Stored records
- - -

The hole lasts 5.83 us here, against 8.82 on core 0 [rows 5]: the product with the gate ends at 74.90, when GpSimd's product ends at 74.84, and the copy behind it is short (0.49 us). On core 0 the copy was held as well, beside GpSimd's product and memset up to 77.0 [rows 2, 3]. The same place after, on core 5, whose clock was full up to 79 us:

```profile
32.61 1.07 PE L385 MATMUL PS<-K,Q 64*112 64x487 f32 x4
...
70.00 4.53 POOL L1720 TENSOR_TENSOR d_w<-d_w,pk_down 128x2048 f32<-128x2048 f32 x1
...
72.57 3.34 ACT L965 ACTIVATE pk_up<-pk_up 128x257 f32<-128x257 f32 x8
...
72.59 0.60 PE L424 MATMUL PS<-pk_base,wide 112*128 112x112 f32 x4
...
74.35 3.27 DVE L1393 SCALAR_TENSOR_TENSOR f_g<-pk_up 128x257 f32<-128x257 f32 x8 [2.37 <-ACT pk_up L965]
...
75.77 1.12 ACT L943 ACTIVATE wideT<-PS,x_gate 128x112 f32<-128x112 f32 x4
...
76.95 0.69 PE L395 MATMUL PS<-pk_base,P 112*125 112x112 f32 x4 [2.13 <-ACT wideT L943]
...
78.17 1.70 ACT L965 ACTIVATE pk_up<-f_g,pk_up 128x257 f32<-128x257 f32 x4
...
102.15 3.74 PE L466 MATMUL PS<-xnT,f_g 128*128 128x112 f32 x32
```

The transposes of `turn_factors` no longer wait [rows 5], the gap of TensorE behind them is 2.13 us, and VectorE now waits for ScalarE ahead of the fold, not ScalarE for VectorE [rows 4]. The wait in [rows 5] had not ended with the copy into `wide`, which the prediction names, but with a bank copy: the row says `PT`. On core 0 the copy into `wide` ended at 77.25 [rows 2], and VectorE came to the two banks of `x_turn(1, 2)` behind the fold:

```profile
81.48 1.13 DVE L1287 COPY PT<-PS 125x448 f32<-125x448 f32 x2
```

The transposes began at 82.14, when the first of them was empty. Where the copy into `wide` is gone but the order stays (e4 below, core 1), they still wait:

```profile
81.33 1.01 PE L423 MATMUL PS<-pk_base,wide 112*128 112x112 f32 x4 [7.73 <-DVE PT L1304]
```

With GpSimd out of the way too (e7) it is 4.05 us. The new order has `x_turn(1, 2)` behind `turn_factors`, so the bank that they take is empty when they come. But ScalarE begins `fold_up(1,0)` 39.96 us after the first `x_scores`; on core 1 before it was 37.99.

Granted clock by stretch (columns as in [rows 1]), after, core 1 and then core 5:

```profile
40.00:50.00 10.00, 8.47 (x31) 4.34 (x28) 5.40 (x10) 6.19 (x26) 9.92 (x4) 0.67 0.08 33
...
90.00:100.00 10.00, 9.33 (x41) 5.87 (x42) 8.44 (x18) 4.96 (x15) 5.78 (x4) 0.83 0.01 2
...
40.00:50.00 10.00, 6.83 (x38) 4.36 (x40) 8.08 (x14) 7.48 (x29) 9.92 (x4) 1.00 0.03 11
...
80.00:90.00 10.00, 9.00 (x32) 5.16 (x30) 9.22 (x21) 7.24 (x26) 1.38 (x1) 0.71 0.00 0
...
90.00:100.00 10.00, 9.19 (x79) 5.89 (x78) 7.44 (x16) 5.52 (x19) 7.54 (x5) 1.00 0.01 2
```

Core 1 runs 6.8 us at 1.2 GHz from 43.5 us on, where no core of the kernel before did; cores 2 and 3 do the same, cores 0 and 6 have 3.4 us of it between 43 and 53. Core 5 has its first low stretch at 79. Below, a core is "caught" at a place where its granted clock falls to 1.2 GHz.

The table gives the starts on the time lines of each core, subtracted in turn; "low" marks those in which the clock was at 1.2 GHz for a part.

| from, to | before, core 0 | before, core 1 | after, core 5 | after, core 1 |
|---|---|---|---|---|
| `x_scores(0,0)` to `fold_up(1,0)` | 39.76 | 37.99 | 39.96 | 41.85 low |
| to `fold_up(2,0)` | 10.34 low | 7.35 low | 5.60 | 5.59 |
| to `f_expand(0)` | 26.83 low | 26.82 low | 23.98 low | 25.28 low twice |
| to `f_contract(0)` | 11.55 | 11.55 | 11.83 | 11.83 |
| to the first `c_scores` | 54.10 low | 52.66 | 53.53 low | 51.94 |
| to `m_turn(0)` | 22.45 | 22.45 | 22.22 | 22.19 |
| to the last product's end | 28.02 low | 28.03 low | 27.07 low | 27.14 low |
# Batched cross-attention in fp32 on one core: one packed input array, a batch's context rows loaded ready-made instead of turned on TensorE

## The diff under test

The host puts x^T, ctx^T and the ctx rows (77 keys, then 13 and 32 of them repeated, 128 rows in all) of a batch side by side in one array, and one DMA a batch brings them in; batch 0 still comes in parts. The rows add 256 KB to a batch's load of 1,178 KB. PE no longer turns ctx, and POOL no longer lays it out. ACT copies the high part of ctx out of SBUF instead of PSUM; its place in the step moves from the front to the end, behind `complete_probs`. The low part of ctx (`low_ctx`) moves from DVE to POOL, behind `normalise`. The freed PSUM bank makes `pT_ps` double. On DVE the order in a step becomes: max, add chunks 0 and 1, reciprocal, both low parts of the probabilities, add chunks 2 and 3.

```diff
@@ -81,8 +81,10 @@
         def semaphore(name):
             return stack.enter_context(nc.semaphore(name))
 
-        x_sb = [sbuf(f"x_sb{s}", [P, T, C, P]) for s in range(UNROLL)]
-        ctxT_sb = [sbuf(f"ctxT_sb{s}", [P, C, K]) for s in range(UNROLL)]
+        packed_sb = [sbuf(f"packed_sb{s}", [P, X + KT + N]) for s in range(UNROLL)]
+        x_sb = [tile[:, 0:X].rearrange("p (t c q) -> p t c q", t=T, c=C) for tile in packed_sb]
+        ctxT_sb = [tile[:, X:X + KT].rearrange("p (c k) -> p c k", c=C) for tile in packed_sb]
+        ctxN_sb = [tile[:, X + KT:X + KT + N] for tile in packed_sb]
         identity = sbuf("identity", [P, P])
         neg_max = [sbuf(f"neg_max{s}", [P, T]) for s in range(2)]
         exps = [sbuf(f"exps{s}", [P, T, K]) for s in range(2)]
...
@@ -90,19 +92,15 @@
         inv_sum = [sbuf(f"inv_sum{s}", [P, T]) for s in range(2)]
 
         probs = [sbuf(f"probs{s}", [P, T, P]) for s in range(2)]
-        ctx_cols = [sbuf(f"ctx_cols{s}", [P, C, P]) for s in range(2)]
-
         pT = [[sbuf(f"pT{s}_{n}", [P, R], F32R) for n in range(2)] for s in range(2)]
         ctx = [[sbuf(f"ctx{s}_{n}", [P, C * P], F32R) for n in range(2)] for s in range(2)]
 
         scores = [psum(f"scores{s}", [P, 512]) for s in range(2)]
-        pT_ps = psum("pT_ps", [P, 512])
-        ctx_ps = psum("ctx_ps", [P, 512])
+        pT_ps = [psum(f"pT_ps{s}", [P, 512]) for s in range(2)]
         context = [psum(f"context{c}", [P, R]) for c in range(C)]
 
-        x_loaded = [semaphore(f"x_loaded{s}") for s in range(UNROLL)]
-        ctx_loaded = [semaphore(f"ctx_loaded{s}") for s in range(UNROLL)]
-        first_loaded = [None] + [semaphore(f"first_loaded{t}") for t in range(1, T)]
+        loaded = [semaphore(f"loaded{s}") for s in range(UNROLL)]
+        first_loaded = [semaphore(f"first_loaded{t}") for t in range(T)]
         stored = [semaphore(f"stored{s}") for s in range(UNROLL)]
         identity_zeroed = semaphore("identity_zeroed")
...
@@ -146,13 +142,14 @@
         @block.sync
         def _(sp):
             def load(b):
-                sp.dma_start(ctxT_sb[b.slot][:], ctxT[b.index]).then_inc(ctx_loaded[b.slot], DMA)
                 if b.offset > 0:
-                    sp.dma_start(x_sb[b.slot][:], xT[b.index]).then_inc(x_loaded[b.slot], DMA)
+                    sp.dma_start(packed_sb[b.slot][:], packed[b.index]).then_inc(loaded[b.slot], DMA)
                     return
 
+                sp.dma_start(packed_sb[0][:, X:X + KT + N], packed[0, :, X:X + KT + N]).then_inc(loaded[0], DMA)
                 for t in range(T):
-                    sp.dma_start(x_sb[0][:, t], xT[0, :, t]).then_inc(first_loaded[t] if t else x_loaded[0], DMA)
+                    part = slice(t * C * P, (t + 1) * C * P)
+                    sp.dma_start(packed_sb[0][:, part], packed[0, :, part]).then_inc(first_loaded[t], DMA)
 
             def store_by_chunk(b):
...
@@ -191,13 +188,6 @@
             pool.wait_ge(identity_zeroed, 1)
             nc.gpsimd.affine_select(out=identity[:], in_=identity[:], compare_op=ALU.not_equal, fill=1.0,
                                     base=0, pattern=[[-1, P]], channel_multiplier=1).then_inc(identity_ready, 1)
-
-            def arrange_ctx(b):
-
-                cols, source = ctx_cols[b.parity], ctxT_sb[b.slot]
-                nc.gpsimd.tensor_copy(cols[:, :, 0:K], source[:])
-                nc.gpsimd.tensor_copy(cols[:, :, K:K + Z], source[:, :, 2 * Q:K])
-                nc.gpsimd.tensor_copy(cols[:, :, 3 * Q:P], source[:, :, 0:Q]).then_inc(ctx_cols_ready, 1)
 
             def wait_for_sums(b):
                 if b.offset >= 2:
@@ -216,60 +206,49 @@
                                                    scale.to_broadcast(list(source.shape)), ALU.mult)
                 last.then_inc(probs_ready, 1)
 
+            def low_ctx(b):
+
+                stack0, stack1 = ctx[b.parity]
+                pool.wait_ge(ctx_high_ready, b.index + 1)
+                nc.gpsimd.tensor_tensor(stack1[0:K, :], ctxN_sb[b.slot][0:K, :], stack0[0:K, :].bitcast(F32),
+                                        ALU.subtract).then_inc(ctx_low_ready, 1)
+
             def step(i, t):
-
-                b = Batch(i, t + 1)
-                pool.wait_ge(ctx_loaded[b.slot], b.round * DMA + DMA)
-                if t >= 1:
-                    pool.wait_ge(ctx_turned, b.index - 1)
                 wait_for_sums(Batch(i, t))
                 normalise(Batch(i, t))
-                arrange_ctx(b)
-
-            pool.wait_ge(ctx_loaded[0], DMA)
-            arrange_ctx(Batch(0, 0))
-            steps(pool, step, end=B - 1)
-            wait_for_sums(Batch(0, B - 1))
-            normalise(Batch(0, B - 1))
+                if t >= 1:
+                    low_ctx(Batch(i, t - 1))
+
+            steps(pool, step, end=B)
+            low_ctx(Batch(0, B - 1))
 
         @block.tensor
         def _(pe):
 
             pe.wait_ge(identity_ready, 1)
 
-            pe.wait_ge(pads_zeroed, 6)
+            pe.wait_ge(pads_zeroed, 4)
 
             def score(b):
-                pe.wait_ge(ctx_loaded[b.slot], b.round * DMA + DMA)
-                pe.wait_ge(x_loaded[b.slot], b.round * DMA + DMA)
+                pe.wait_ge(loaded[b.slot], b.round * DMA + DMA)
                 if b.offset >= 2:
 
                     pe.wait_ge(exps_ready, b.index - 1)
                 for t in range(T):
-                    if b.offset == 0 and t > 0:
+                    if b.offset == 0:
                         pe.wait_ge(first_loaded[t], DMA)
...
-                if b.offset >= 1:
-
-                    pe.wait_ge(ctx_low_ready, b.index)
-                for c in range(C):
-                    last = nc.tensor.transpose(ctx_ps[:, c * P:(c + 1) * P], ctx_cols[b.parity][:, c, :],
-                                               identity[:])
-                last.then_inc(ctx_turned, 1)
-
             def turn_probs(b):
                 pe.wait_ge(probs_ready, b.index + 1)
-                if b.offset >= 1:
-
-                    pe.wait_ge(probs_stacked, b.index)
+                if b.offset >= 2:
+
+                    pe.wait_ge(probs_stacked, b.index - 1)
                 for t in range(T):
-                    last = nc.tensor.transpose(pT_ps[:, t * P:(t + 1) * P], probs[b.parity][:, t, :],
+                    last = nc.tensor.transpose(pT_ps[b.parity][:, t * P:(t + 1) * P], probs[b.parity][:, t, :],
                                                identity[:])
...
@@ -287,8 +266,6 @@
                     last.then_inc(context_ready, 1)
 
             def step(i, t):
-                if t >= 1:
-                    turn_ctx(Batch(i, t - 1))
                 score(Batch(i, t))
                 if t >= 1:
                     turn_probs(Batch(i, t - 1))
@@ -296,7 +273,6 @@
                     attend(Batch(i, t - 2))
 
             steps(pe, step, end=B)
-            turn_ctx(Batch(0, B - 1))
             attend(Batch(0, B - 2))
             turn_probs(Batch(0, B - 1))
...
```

- - -

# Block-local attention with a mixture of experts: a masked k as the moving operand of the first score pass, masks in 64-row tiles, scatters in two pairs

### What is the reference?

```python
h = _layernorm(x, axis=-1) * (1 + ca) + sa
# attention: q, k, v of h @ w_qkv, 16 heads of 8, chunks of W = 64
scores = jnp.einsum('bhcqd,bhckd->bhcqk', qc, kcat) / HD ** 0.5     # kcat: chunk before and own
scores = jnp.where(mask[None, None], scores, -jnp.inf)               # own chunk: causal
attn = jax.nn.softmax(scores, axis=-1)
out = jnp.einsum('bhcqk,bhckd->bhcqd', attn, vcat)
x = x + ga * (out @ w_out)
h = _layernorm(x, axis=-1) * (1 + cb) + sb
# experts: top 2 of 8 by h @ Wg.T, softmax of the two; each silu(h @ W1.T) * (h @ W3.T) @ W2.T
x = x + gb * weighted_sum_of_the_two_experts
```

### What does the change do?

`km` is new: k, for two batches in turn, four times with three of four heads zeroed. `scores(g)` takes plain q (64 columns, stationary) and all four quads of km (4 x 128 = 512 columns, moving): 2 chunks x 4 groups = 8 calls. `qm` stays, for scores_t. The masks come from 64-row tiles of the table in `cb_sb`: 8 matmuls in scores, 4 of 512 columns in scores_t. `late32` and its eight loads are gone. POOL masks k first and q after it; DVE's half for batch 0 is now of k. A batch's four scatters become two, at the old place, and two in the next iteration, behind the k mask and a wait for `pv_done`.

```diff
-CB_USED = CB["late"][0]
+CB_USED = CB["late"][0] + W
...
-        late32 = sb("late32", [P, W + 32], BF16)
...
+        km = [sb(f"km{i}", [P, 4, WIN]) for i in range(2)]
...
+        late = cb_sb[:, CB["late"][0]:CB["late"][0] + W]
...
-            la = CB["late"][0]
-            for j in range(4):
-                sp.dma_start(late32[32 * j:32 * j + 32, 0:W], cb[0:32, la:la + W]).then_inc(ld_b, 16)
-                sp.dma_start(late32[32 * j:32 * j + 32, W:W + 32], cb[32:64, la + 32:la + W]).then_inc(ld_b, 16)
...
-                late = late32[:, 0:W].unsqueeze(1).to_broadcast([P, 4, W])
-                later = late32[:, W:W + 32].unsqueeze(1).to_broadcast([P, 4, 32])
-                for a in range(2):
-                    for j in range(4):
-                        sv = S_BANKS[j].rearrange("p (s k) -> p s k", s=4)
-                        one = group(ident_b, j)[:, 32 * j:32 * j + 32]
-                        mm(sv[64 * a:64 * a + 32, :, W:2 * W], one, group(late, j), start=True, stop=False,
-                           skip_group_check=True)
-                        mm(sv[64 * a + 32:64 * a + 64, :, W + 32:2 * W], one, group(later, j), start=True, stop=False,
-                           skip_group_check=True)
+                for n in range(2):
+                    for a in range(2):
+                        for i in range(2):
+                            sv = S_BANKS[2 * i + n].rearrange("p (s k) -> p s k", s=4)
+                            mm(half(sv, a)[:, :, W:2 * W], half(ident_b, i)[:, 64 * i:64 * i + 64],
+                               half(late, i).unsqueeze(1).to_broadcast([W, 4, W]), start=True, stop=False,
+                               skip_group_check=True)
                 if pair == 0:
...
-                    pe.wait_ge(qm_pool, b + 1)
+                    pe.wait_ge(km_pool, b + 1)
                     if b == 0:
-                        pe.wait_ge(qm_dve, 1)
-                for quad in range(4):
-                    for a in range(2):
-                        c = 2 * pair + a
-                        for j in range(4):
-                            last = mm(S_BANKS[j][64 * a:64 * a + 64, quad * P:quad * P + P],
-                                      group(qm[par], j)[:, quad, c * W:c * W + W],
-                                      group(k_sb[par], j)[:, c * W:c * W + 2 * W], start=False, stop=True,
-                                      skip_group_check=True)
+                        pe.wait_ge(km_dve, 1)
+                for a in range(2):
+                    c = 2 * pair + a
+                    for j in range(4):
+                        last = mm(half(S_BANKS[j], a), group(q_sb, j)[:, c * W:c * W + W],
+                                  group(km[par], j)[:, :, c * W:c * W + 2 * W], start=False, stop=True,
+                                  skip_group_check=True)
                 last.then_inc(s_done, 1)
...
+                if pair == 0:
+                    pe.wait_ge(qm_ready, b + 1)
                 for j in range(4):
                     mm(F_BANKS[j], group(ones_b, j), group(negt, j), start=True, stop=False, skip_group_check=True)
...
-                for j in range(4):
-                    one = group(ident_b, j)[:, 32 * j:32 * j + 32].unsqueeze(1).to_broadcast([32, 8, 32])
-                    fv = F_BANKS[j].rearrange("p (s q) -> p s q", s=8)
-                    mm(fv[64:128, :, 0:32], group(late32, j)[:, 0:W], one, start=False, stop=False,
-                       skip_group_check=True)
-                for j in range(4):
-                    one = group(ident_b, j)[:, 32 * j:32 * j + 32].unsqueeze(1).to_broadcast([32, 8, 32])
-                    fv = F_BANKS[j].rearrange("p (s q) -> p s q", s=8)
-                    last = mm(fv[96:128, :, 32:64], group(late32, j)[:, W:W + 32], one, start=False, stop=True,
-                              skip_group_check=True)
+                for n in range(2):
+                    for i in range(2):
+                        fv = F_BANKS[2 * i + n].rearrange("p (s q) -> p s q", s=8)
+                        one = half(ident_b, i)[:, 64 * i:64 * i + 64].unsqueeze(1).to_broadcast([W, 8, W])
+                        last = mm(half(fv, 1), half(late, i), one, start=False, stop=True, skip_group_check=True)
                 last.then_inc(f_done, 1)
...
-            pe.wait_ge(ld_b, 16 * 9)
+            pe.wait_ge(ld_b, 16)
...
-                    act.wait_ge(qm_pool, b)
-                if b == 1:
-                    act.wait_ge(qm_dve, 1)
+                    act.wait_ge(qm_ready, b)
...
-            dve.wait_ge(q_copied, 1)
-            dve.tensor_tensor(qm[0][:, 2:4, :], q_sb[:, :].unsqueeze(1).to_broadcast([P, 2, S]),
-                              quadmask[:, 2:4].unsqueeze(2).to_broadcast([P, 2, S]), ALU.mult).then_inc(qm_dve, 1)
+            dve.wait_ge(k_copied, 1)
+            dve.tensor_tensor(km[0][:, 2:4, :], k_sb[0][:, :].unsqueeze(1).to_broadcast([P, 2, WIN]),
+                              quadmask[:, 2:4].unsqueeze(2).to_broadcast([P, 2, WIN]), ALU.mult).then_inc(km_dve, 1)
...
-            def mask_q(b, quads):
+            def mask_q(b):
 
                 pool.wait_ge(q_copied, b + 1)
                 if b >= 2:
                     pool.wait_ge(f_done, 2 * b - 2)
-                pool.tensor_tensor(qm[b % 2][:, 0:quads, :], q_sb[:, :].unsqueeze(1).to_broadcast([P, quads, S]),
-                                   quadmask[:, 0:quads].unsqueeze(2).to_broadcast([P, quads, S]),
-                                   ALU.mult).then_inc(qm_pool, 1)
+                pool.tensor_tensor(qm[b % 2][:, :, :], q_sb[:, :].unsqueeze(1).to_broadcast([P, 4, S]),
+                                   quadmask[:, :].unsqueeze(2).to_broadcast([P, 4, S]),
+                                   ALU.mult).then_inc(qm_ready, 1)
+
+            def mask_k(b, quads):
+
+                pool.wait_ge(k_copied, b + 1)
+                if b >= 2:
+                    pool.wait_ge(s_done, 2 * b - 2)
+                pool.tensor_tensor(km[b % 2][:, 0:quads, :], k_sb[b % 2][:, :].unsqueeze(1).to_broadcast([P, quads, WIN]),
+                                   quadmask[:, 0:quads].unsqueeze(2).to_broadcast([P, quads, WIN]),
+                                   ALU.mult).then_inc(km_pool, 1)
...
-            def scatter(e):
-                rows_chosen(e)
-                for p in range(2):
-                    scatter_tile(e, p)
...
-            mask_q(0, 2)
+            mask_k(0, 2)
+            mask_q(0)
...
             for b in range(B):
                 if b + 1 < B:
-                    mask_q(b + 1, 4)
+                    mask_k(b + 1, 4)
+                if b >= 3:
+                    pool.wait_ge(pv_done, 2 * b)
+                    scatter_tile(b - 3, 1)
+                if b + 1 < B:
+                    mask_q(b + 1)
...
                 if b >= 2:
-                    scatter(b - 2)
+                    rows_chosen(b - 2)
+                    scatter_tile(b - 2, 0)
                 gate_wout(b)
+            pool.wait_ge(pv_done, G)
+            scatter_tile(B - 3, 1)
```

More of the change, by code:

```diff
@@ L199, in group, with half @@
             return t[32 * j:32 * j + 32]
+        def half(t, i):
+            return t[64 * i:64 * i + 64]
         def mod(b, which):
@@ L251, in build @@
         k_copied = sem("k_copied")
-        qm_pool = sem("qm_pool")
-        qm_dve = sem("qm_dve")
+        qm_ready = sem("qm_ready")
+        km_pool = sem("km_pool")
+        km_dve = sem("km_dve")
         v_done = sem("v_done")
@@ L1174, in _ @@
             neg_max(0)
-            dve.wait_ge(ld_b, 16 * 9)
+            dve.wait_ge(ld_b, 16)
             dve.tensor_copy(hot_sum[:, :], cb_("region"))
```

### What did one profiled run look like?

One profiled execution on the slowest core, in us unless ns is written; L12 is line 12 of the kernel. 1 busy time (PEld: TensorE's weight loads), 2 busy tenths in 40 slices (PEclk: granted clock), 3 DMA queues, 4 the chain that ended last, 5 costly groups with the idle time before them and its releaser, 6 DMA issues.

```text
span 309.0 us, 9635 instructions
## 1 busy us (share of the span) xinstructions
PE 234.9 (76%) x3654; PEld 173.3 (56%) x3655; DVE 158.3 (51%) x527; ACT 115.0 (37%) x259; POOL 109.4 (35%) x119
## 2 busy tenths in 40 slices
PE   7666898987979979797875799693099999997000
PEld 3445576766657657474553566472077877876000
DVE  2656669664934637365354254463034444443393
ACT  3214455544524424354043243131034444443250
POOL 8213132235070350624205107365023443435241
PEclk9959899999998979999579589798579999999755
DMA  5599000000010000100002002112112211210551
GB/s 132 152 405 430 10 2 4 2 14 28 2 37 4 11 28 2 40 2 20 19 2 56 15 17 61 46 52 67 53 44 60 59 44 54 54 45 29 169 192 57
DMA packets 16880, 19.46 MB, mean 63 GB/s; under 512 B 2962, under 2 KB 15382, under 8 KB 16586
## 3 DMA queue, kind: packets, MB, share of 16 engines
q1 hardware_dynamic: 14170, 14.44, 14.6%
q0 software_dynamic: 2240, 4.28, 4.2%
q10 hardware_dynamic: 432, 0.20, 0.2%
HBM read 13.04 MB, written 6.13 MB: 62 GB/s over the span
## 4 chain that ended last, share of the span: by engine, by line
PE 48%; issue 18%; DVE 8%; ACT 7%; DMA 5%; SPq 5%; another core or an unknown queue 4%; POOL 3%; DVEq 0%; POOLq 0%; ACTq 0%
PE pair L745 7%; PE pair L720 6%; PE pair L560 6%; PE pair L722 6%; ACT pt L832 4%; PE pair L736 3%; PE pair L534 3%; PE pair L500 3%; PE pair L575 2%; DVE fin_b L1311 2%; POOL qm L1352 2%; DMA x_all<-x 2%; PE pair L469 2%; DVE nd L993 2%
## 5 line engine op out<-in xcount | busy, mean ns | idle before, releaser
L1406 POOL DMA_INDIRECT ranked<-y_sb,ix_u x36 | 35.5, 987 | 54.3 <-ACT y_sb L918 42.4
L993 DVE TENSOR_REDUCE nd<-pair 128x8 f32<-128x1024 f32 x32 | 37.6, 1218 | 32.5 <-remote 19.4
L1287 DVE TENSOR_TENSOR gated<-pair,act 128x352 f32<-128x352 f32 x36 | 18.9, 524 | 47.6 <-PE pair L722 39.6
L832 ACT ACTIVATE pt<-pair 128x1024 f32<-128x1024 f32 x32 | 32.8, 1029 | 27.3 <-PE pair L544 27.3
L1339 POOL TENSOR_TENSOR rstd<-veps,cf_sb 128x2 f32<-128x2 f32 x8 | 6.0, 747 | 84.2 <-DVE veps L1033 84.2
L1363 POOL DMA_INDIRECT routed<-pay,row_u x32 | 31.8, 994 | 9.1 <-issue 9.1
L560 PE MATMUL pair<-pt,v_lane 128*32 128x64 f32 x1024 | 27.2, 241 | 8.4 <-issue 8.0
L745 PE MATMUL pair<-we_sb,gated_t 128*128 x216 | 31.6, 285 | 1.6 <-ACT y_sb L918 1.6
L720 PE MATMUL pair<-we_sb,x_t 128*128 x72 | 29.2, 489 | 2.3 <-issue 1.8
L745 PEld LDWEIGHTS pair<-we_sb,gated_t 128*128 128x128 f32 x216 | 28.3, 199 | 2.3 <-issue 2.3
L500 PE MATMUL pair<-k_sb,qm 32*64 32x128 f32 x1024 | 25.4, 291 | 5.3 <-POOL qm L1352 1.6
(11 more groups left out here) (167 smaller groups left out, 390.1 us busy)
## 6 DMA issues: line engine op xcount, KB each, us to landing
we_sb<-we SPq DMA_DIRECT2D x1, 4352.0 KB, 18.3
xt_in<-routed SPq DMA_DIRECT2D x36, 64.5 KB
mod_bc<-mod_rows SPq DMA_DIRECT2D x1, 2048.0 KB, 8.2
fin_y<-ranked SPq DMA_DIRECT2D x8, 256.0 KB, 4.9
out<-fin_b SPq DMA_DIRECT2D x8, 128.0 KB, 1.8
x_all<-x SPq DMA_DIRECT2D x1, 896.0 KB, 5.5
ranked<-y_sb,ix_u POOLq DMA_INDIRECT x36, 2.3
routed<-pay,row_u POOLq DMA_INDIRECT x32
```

- - -

■ Work to be completed
Search the data above for lines holding "empty" and copy each of them.

■ Solution
The transposes began at 82.14, when the first of them was empty. Where the copy into `wide` is gone but the order stays (e4 below, core 1), they still wait:
With GpSimd out of the way too (e7) it is 4.05 us. The new order has `x_turn(1, 2)` behind `turn_factors`, so the bank that they take is empty when they come. But ScalarE begins `fold_up(1,0)` 39.96 us after the first `x_scores`; on core 1 before it was 37.99.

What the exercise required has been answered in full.